I figured this out once I actually measured where the bearing sits on the 2 drums. My bad.

Quote:
For future reference, you can check end clearance with the 3-4 drum leaving out the reverse drum entirely. Put the 3-4 drum--minus the 3-4 frictions & steels--in place on top of the assembled lower assembly. Then take your assembled pump, minus the pump o-ring, and set it in place on top of the input drum. Check clearance. Adjust shim as needed. Then add reverse drum for final assembly. Only hard part about doing it this way is that it is harder to remove the pump without the reverse drum in place to pry against. Might have to use a slide hammer to pop it free of the case. Of course you still have to have the case oriented upward (bell housing facing upward) to get a true correct reading.

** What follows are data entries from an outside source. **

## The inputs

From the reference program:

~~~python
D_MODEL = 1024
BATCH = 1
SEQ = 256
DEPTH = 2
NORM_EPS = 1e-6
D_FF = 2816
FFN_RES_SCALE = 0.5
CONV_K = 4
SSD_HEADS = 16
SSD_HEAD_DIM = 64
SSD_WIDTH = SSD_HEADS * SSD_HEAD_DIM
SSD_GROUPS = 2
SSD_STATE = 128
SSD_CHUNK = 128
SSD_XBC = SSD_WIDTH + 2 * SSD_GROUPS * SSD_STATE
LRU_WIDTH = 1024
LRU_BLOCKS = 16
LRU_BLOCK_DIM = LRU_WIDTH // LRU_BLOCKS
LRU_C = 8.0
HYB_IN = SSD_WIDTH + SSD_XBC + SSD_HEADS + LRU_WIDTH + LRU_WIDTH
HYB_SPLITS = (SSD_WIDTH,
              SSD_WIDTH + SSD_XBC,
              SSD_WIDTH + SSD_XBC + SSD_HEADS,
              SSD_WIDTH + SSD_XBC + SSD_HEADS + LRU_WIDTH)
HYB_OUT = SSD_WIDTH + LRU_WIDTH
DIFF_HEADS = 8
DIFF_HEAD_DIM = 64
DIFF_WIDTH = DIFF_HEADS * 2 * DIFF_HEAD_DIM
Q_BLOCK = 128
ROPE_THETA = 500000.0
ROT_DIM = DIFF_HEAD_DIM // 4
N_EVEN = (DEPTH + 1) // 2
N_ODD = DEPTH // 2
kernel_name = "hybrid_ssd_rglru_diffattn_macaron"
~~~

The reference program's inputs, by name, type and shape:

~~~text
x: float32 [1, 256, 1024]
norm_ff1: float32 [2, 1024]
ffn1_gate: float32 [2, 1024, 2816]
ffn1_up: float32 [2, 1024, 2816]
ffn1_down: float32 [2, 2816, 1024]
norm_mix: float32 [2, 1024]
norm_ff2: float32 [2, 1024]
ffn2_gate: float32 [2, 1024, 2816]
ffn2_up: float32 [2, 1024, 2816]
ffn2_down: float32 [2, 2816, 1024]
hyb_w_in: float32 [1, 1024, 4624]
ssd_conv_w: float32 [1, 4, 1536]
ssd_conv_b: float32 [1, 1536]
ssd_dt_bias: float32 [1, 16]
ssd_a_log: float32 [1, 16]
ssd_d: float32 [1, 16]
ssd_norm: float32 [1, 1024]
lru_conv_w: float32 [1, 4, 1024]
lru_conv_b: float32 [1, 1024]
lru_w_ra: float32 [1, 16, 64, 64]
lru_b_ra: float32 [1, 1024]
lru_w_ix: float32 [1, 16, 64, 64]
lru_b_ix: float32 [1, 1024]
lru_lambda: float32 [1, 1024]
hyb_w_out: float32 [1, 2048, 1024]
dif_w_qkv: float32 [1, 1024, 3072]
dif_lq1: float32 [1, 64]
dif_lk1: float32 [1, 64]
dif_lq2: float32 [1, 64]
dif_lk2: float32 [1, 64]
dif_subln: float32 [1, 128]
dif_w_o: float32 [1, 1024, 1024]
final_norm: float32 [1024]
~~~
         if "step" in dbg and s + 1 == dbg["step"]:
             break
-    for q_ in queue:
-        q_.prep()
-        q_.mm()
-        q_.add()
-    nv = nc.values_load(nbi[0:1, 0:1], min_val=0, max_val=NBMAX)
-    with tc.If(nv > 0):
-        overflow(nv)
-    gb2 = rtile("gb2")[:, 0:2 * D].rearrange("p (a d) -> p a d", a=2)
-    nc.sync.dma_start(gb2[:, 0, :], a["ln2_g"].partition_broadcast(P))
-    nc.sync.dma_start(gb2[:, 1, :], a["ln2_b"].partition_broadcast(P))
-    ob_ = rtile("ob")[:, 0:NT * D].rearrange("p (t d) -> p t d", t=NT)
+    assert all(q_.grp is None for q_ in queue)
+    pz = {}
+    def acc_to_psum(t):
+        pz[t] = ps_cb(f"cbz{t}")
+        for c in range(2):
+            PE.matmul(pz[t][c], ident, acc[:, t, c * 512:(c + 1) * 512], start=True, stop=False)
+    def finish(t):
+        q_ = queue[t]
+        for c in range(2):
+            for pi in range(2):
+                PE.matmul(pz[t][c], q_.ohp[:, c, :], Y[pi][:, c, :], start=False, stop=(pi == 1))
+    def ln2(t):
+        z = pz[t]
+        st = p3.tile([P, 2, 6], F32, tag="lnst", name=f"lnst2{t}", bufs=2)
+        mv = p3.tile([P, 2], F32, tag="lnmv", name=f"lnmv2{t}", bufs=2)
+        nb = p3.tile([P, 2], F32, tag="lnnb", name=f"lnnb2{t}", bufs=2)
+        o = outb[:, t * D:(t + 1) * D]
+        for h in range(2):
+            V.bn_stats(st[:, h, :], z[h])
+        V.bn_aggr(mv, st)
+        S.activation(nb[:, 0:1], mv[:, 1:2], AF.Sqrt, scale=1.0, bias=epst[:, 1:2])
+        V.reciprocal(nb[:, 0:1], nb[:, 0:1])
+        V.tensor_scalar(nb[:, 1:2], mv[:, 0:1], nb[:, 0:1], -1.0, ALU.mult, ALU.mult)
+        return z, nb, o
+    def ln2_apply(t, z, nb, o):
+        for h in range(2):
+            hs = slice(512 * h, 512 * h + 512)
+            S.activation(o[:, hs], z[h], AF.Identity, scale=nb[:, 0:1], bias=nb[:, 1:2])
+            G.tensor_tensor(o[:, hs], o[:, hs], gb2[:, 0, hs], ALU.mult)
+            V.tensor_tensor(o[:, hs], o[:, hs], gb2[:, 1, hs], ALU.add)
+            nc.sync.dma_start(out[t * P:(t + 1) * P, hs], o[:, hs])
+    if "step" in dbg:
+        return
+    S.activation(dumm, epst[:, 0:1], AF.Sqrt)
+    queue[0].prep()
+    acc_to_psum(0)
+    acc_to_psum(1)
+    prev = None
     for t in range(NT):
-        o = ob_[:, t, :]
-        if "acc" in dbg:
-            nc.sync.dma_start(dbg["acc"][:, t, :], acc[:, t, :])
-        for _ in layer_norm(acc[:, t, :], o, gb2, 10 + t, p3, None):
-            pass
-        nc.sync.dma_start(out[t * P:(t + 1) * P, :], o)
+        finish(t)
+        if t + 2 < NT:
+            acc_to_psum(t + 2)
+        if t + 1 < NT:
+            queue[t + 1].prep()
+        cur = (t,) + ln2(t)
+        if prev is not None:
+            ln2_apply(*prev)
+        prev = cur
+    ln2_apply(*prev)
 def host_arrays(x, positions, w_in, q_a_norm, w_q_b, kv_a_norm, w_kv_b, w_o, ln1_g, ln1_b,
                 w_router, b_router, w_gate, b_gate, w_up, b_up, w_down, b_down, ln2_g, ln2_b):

This is exacly how I was/am checking the end play. About the only thing I'd do differently next time is put on the input drum seals on AFTER I am happy with my end play. I didn't seem to visually damage the seals depsite how many times I had the pump in&out, so I am just going to run them. I had no trouble removing the pump by hand FWIW.

Checked the end play tonight, with a #68 selective washer and I got .017". I think I am going to run this, #69 might be a bit tighter but I don't have one. What do you guys think? I forgot to check the fit with the reverse drum on, but I do not see any issue as it does not affect end play as far as I have been told. I am hoping to have the trans back together this Saturday (fingers crossed).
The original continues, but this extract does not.